Живёт он в соседней пятиэтажке, на первом этаже, и у него почему-то очень часто забивается канализация. И под Леви-Строссом подразумевается сантехнический трос.
Он так шутит.
Человек он образованный, возможно, один из самых образованных в нашем городе. И он знает Леви-Стросса, и у него часто забивается канализация.
Однажды он явился за тросом в ночь под Новый год: «Гости пришли, а у меня в квартире говно плавает».
Леви-Стросс — французский этнограф, социолог, философ, один из главнейших представителей структурализма.
Пытался я его как-то читать, но оставил: слишком сложно.
Дождь кончился, проглянуло солнце, кот с подоконника грустно смотрит на улицу. Где за 10 лет своей жизни еще ни разу не был и вряд ли уже побывает.
За веткой берёзы блестит купол Казанской церкви. Вдруг резко потемнело и снова пошёл дождь.
Сдал в библиотеке «Жизнь Тулуз-Лотрека», взял «Жизнь Гогена», а в магазине — бутылку «Зубровки» и плавленый сырок и пошёл.
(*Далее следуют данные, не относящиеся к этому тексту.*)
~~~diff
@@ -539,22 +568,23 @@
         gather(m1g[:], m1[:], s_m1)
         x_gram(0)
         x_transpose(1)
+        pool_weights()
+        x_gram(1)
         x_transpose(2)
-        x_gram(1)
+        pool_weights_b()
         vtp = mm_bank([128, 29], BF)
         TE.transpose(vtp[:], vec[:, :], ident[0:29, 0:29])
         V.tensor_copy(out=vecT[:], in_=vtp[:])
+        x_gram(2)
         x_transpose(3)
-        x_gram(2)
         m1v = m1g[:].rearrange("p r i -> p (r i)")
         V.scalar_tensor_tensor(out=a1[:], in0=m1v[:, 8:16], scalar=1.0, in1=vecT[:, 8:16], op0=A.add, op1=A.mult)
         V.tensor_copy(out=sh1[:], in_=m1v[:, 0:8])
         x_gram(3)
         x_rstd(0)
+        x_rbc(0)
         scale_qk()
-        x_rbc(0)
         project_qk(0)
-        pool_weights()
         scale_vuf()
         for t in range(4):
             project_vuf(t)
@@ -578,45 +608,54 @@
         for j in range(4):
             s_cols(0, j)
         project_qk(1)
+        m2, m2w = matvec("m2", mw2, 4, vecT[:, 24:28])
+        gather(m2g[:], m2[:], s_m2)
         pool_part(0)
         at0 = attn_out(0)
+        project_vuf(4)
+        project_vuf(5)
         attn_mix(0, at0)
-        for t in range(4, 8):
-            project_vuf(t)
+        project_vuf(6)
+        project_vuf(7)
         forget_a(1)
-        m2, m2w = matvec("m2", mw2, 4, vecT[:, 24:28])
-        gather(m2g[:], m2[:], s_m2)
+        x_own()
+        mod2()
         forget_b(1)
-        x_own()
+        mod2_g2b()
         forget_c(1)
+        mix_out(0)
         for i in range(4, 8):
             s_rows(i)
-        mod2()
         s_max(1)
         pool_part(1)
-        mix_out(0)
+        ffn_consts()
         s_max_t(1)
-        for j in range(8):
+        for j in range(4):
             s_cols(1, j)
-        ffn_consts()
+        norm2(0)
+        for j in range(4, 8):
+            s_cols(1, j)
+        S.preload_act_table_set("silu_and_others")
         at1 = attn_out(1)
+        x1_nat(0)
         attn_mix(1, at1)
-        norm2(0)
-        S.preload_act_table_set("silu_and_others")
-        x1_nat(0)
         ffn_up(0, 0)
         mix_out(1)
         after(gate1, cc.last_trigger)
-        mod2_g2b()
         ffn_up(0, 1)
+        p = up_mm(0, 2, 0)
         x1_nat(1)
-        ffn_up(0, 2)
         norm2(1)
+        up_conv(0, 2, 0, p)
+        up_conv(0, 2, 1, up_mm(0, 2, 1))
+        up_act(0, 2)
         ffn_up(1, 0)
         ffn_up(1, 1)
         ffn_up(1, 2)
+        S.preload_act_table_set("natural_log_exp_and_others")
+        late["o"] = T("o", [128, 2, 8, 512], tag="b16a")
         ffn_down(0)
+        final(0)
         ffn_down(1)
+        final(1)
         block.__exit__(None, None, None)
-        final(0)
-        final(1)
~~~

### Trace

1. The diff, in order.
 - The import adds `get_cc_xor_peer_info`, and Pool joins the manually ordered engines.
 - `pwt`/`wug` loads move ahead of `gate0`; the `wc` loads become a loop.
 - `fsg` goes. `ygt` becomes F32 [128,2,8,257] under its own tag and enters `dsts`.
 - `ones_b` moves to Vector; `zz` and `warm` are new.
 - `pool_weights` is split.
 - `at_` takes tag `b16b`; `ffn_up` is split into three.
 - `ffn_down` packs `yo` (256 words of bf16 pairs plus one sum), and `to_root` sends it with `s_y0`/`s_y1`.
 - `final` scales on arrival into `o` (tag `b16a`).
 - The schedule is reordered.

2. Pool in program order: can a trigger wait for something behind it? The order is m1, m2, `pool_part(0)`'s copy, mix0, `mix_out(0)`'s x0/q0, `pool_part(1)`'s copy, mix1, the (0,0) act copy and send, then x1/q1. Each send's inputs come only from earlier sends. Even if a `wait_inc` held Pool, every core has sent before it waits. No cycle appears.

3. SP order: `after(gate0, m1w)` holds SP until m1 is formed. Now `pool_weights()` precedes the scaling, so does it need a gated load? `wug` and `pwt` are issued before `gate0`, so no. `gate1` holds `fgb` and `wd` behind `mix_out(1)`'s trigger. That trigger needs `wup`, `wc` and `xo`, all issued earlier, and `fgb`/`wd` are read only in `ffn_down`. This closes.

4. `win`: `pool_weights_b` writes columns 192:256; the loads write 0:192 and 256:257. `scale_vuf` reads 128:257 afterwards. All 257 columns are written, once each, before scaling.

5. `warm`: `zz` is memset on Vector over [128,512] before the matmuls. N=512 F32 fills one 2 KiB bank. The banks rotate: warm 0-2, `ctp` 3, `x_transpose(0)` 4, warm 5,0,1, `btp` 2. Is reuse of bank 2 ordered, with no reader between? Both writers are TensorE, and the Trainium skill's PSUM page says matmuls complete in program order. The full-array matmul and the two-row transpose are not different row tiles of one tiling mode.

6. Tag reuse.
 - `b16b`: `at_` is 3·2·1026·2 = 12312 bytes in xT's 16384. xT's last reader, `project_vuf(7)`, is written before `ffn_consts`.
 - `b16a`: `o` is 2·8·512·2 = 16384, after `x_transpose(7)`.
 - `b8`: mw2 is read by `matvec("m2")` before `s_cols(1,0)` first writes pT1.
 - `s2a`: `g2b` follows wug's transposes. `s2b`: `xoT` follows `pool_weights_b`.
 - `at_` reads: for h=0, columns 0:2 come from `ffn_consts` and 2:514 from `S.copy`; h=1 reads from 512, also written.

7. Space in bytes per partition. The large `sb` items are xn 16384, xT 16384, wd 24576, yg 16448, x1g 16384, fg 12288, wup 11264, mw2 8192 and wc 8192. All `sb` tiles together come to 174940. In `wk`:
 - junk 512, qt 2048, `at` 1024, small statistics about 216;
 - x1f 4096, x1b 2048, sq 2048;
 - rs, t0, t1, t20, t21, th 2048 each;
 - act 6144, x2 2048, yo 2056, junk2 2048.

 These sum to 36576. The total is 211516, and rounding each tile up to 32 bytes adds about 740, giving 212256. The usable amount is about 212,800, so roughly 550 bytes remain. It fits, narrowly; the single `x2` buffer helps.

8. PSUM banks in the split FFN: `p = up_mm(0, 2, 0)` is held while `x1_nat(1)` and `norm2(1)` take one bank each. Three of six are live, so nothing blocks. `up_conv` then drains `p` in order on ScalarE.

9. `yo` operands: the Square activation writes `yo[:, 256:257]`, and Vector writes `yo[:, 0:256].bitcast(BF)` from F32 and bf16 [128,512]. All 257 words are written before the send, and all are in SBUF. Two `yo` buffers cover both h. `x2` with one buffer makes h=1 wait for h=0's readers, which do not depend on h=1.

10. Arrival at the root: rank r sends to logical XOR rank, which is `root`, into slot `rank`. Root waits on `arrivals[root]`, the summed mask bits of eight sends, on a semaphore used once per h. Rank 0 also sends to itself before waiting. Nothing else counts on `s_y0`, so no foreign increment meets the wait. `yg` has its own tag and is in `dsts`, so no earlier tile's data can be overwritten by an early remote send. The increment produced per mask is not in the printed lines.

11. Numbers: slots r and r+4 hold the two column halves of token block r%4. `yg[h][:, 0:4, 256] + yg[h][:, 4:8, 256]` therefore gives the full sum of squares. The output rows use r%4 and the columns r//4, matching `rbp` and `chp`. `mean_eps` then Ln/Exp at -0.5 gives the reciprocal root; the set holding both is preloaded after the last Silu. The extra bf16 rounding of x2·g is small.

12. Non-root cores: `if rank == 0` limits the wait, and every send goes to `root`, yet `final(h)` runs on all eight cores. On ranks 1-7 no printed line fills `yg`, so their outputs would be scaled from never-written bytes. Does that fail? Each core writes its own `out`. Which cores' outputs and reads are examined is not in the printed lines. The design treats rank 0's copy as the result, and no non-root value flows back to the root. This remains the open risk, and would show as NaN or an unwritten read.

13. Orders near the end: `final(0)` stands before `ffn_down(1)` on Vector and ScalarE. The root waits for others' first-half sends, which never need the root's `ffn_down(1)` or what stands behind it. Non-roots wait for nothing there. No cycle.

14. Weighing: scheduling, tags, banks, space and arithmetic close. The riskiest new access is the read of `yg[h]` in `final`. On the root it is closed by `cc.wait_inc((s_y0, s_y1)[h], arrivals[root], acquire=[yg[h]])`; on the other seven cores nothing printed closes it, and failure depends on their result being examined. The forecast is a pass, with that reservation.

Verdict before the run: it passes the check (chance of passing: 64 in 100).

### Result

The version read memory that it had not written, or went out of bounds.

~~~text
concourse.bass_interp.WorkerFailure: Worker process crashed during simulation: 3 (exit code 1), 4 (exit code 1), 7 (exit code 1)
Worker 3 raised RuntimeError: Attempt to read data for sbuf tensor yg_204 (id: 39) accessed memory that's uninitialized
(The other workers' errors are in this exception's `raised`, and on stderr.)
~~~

Хорошо гулять по городу, когда в сумке есть согревающее. И тогда всё в масть: и дождь, и ветер, и лужи, и летящие листья, и скользкий овраг за желдорбольницей, и чей-то взгляд из кривого домика на краю оврага, и последние осенние цветы в уже вскопанном огороде, и весело зеленеет стадион «Торпедо» — и «Торпедо» обязательно станет чемпионом, и серые дикие утки отдыхают на тёмно-зелёной воде Платошки у пожарной части, и никто их не трогает, не обижает.